3. A related thing is that I sometimes see people say that asm.js code will be "unusably slow" on browsers that do not optimize for it in a special way (just today I saw such a comment on hacker news, for example). First of all this is just false: look at these benchmarks, it is clear that on many of them Firefox and Chrome have essentially the same performance, and where there is a difference, it is noticeably decreasing. But aside from the fact that it is false, it is also disrespectful to the JavaScript VM engineers at Google, Microsoft and Apple: To say that asm.js code will be "unusably slow" on browsers other than Firefox implies that those other VM devs can't match a level of performance that was shown to be possible by their peers. That is a ridiculous thing to say given how talented those devs are, which has been proven countless times.

If someone says it will be "unusably slow" not because they can't reach the same speed but because they won't, then that looks obviously false. Why would any browser decide to not optimize for a type of JavaScript that is being used - including in high-profile things like Epic Citadel - and has relevant benchmarks? All browsers want to be fast on everything, this is a very competitive field, and we have already seen Google optimize for asm.js code as mentioned earlier in the IO keynote; there are also some positive signs from Microsoft as well.

4. Another possible reason is that the asm.js optimization module in Firefox is called OdinMonkey (mentioned for example in this blogpost). SpiderMonkey, Firefox's JavaScript engine, has called its JITs with Monkey-related names: TraceMonkey, JaegerMonkey and IonMonkey (although, baseline is a new JIT that received no Monkey name, so there is definitely no consistency here). So perhaps OdinMonkey sounds like it could be a new JIT, which seems to imply that asm.js optimizations require a new JIT. But as mentioned in that blogpost, OdinMonkey is not a new JIT, instead it is a module that sits alongside the rest of the parts of the JavaScript engine. What OdinMonkey does is detect the presence of asm.js code, take the parse tree that the normal parser emitted, type check the parse tree, and then send that information into the existing IonMonkey optimizing compiler. All the code optimization and code generation of IonMonkey are still being used, no new JIT for asm.js was written. That's why, as mentioned before, writing OdinMonkey only took one engineer 3 month's work (while also working on the spec). Writing a new JIT would take much more time and effort!

5. Also possibly related is the fact that OdinMonkey uses the "use asm" hint to decide to type check the code. This is indeed a bit odd, and feels wrong to some people. I certainly understand that feeling, in fact when working on the design of asm.js I argued against it. The alternative would be to do some heuristic check: Does this block of code not contain anything impossible in asm.js (no throw statements, for example), and does it contain a singleton typed array, etc.? If so, then start to type check in OdinMonkey. This could achieve practically the same result in my opinion. It does, however, have some downsides - heuristics are sometimes wrong and often add overhead, and really this optimization won't "luckily work" on random code, instead it will be expected and intended by a person using a C++ to JS compiler, so why not have them note that intention - which are strong arguments for using an explicit hint.

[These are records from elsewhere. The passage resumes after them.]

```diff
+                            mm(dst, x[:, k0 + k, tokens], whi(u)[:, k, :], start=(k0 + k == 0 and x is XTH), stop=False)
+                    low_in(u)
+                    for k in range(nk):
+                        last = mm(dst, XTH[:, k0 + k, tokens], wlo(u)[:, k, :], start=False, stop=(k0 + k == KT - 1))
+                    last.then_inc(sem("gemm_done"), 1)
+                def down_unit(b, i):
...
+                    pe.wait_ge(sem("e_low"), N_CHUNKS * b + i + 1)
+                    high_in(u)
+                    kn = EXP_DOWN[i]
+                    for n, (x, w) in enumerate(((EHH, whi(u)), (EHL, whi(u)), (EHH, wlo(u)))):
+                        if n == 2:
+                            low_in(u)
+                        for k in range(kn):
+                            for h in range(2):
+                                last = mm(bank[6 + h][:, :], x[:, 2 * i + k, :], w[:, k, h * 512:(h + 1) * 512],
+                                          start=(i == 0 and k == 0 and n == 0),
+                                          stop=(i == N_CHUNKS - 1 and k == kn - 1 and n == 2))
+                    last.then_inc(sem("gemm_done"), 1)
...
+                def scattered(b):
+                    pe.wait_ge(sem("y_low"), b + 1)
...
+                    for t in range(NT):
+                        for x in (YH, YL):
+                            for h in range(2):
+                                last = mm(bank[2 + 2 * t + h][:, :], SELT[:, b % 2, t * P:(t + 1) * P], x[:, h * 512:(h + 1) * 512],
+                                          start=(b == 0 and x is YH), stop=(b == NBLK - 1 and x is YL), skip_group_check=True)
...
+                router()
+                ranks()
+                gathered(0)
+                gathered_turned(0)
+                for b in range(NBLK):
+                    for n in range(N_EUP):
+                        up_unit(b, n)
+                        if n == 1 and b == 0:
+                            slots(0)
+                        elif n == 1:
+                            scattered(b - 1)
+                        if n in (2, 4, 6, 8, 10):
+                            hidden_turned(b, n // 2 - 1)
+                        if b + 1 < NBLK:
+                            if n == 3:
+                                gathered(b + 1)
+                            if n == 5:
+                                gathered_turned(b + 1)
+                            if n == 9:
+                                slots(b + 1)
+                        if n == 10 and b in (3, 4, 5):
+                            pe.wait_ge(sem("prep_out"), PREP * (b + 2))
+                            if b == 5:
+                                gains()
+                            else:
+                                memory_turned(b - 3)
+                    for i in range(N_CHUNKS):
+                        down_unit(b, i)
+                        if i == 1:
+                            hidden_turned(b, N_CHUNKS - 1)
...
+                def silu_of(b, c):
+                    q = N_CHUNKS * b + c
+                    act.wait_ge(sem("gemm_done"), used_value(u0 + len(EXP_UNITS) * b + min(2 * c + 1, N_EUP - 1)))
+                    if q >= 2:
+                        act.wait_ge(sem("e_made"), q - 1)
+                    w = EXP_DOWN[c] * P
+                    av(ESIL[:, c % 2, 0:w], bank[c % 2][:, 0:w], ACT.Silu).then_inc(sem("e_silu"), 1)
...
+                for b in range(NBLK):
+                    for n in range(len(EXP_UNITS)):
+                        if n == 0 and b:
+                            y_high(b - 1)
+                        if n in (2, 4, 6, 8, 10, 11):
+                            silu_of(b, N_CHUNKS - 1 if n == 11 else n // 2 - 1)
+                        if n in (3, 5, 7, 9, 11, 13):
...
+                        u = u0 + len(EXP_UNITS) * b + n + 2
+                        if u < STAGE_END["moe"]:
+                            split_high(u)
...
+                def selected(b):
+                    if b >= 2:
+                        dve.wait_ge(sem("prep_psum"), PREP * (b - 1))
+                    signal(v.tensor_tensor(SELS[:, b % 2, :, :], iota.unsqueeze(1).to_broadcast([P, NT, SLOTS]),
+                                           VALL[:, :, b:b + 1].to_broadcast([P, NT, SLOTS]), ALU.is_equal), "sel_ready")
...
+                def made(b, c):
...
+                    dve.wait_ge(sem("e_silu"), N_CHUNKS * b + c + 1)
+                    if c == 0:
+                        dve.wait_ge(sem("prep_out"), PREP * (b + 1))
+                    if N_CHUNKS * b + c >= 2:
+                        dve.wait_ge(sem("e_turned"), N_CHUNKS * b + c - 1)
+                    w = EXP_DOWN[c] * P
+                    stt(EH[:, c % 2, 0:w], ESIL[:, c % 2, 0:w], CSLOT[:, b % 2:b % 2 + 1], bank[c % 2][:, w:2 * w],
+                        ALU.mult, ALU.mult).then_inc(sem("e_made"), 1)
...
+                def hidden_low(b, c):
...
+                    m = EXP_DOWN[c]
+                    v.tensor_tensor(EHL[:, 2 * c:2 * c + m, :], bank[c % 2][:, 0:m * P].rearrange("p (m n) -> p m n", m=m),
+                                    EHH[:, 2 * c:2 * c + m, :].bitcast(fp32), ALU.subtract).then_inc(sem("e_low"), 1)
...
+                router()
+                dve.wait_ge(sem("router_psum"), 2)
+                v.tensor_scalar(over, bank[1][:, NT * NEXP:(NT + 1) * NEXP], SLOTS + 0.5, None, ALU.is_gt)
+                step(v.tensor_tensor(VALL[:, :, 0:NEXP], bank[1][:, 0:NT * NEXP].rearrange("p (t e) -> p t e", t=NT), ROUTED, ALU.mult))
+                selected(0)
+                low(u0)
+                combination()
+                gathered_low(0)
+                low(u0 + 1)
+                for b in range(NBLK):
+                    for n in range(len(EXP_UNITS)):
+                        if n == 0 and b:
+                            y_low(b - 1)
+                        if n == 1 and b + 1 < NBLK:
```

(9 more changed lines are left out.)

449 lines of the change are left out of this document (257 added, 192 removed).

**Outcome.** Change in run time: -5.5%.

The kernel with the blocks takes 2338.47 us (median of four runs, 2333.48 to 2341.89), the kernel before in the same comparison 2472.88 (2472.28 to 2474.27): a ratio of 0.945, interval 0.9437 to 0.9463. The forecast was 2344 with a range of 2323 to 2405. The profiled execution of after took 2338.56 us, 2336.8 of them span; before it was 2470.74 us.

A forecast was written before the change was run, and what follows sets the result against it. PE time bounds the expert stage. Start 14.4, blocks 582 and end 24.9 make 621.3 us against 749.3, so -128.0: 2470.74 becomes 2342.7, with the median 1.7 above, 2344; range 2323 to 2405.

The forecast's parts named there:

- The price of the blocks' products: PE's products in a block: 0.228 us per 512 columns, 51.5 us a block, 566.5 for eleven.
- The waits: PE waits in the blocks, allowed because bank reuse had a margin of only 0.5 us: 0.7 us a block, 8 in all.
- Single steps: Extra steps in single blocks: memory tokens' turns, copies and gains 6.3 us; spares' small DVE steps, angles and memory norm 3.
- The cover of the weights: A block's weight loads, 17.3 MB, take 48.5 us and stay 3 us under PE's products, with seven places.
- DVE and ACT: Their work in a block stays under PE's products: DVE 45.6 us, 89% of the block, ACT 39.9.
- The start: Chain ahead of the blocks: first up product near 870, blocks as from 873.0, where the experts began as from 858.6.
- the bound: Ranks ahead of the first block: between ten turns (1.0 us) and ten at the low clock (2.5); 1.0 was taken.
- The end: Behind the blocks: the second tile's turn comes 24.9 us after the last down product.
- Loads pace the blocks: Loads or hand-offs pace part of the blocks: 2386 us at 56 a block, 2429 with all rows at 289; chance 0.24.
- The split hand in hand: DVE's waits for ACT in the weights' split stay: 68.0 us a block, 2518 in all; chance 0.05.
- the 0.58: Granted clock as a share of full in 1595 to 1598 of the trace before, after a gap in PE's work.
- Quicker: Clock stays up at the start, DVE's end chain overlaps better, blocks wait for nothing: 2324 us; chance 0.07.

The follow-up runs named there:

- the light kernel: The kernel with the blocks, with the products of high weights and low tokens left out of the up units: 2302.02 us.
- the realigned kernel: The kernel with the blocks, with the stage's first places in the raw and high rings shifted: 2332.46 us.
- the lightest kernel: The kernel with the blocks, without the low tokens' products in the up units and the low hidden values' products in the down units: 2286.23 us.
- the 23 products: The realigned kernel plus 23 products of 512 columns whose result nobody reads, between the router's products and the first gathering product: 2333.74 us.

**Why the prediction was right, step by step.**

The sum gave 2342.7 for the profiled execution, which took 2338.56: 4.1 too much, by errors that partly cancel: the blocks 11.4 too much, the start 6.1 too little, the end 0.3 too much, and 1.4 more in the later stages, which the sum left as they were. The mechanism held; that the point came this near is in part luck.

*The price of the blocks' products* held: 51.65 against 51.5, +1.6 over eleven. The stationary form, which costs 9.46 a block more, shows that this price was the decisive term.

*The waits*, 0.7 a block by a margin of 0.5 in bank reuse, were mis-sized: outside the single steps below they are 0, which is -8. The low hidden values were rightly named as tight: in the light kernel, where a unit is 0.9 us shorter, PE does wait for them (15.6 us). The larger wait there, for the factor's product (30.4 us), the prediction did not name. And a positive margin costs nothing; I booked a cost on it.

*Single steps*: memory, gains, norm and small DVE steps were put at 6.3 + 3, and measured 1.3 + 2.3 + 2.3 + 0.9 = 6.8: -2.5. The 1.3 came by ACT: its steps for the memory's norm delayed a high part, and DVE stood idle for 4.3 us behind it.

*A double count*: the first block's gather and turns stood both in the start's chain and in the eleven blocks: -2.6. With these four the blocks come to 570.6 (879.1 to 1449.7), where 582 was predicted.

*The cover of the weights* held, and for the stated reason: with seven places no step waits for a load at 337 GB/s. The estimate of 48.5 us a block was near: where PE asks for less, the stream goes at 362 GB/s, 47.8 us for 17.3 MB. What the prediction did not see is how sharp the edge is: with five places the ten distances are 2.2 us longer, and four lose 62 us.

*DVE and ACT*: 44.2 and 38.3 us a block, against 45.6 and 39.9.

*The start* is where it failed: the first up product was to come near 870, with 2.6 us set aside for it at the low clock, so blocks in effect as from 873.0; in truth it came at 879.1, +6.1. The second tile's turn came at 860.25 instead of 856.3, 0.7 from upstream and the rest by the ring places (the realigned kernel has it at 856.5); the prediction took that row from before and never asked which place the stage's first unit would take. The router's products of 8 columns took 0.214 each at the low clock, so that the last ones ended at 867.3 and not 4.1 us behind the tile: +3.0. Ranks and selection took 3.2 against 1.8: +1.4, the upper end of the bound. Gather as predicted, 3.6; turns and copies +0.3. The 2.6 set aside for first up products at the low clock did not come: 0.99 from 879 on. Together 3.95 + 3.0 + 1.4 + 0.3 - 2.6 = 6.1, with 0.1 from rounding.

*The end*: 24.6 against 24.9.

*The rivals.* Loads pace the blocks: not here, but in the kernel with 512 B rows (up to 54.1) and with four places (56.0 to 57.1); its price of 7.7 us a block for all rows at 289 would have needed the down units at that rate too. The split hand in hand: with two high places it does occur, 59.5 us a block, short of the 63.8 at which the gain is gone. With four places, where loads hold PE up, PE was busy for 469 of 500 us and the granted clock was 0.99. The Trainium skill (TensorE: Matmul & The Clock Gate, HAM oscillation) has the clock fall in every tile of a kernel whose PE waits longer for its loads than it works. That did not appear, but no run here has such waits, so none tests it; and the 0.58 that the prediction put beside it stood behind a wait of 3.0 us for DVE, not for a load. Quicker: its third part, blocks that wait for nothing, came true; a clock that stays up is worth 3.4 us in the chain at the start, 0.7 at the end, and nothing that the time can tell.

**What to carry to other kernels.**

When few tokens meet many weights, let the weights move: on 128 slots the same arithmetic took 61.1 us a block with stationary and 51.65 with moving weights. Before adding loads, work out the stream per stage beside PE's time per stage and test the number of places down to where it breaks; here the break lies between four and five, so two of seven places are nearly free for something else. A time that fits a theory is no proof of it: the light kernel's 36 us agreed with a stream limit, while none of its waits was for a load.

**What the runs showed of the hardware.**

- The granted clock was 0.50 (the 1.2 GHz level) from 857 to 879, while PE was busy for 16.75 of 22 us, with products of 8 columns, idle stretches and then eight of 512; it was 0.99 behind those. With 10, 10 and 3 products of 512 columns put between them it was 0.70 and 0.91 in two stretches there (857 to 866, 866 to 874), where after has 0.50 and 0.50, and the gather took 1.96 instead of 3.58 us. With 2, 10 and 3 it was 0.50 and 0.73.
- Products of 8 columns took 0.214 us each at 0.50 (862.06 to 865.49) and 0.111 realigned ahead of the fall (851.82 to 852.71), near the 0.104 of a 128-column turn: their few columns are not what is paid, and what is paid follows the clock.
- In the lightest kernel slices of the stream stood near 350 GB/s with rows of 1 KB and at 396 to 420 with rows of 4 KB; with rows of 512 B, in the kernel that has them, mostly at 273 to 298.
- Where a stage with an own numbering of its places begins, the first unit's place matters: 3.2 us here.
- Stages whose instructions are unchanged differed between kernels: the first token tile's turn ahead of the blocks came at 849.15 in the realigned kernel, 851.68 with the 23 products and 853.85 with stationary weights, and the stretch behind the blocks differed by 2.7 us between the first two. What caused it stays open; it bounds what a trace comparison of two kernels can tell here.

The important thing is that "use asm" does not affect JS semantics (if it does in some case - and new optimizations often do cause bugs in odd corner cases - then that must be fixed just like any other correctness bug). That means that JavaScript engines can ignore it, and if it is ultimately determined to be useless by JS engines then we can just stop emitting it.

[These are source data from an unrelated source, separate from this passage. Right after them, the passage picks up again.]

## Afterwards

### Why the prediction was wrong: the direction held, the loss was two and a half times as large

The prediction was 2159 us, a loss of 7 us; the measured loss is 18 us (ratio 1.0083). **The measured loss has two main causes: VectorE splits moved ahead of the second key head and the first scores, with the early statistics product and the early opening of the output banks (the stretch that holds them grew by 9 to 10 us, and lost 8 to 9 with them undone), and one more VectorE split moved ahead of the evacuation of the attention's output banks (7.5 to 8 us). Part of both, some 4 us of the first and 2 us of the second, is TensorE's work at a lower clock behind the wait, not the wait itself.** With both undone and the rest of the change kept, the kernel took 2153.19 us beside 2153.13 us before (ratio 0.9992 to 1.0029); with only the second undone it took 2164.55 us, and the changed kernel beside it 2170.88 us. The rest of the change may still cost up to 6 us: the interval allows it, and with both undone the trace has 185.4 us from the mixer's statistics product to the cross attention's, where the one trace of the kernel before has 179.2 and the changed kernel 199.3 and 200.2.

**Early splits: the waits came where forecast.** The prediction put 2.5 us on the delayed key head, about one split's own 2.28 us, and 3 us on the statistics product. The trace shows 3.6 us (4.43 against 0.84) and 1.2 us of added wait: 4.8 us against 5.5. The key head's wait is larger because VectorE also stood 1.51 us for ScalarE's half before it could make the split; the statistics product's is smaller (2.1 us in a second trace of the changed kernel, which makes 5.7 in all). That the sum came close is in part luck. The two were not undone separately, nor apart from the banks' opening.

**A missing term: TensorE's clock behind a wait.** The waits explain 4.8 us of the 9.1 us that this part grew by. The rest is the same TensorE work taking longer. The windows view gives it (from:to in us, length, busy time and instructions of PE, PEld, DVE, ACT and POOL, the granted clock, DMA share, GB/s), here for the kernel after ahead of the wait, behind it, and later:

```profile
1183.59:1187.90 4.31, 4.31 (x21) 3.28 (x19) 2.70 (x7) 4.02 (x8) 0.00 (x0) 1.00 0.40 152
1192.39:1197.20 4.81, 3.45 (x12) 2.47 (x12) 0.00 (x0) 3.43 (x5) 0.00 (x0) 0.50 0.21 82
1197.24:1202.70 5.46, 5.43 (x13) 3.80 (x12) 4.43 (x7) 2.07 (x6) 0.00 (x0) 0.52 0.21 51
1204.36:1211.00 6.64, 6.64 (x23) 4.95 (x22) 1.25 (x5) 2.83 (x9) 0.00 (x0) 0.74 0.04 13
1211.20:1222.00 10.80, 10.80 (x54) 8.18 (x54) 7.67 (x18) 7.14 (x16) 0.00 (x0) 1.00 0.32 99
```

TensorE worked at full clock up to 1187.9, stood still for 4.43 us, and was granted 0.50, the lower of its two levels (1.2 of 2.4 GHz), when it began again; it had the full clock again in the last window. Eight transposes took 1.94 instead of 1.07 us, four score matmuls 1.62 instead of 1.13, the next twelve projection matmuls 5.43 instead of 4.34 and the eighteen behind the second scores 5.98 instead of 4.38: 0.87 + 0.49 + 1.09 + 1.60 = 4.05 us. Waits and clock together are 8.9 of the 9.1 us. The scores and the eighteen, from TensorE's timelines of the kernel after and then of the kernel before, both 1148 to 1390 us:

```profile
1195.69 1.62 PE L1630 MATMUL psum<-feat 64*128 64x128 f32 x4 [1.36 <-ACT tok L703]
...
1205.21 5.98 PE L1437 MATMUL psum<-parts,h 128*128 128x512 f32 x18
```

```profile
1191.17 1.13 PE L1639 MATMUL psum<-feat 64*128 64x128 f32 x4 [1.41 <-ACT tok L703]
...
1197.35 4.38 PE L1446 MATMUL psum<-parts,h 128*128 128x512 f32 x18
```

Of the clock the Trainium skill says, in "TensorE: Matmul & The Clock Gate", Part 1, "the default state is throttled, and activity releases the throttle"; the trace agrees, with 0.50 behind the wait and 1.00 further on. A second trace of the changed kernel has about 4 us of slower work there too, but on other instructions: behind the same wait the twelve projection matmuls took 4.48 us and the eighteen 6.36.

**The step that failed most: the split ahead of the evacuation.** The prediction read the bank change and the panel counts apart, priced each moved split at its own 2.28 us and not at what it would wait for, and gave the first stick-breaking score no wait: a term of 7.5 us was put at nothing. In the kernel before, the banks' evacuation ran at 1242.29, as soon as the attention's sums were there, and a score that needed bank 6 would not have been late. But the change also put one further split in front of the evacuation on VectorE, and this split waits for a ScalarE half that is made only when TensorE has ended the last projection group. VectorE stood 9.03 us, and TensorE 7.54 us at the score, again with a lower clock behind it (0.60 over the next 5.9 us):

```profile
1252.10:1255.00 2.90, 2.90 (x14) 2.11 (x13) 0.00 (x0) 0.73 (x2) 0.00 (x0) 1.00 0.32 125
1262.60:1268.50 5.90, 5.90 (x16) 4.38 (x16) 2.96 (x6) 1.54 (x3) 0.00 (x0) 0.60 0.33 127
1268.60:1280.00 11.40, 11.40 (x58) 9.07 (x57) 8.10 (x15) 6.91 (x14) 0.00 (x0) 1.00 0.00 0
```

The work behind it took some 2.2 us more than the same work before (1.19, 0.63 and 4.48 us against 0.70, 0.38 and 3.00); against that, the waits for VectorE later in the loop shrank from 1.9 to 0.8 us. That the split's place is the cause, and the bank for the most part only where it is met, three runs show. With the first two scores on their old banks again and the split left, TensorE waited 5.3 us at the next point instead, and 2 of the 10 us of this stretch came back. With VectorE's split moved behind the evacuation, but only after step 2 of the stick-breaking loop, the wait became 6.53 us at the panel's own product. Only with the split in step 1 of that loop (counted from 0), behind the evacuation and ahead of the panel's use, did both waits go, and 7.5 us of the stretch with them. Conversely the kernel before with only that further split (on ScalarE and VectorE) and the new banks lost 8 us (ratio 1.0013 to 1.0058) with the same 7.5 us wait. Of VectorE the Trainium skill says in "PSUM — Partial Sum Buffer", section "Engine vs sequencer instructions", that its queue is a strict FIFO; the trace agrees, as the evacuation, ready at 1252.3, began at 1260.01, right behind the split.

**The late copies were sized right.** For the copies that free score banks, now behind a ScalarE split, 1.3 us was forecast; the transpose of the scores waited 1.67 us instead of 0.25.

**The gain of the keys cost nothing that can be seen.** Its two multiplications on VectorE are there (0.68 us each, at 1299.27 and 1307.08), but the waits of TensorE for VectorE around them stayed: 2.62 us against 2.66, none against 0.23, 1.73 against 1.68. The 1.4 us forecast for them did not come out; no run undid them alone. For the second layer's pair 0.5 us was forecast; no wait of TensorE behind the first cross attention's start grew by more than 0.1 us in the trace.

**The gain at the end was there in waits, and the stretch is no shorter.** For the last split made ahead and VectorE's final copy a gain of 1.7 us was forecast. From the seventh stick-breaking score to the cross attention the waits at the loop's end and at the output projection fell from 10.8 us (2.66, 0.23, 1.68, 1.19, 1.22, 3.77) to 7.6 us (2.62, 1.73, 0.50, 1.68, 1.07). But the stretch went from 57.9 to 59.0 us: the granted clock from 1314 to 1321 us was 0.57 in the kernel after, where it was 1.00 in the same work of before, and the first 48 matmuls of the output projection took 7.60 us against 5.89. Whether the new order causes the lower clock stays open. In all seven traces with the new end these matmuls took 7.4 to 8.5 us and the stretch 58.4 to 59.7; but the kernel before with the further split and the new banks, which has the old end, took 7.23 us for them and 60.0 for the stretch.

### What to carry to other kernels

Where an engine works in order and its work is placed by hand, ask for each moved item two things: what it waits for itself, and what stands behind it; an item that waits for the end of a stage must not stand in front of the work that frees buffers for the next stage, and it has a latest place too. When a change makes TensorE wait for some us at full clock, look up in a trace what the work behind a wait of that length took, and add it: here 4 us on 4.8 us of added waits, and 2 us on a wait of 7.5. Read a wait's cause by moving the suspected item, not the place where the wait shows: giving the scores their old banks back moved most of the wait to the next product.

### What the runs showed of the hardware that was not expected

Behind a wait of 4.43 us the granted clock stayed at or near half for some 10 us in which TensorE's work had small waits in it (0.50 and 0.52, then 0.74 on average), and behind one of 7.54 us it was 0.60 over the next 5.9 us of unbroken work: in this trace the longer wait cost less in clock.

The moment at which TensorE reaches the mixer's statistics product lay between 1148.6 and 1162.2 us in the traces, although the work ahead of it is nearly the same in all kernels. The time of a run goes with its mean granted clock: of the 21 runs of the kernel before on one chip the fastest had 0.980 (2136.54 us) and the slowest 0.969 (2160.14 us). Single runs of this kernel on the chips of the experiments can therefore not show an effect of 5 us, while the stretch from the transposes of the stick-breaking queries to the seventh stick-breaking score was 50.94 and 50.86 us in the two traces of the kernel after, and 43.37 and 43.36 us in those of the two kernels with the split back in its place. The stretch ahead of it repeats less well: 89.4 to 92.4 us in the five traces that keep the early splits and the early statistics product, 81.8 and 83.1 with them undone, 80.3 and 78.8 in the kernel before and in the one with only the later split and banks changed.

6. asm.js has a spec, and defines a type system. That seems much more "formal" than, say, the output pattern of GWT, and furthermore things that do have specs are generally things like IndexedDB and WebGL, that is, web technologies that need to be standardized and so forth. I think this implies to some people that asm.js is more like WebGL than just a pattern of JavaScript. But not everything with a spec has it for standardization purposes. As mentioned before, one reason for writing a spec and type system for asm.js was to really force us to think about every detail, in order to get rid of all the places where types can change, and other stuff that prevents optimizations. There are 4 other reasons that IMO justified the effort to write a spec:

* Having a spec makes it easy to communicate things to other people. As I mentioned before, GWT output often used to run (and maybe still does) faster in Chrome than Firefox, and I am not really sure why (probably multiple reasons). GWT and Chrome are two projects from the same company, so it would not be surprising if their devs talk to each other privately, and there would be nothing wrong with it if they did. Emscripten and Firefox are, like GWT and Chromium, two open source projects primarily developed by a single browser vendor, so there is sort of a parallel situation here. To avoid the downsides of private discussions, we felt that writing a spec for asm.js would give us the benefit of being able to say "this (with all the technical details) is why this code runs fast in Firefox." That means that if other browser vendors want to run that code quickly, then they have all the docs they need in order to do so, and on the other side of things, if other compilers like Mandreel want to benefit from those speedups, then once more they have all the information they need as well. Writing a spec (and doing so in the open) makes things public and transparent.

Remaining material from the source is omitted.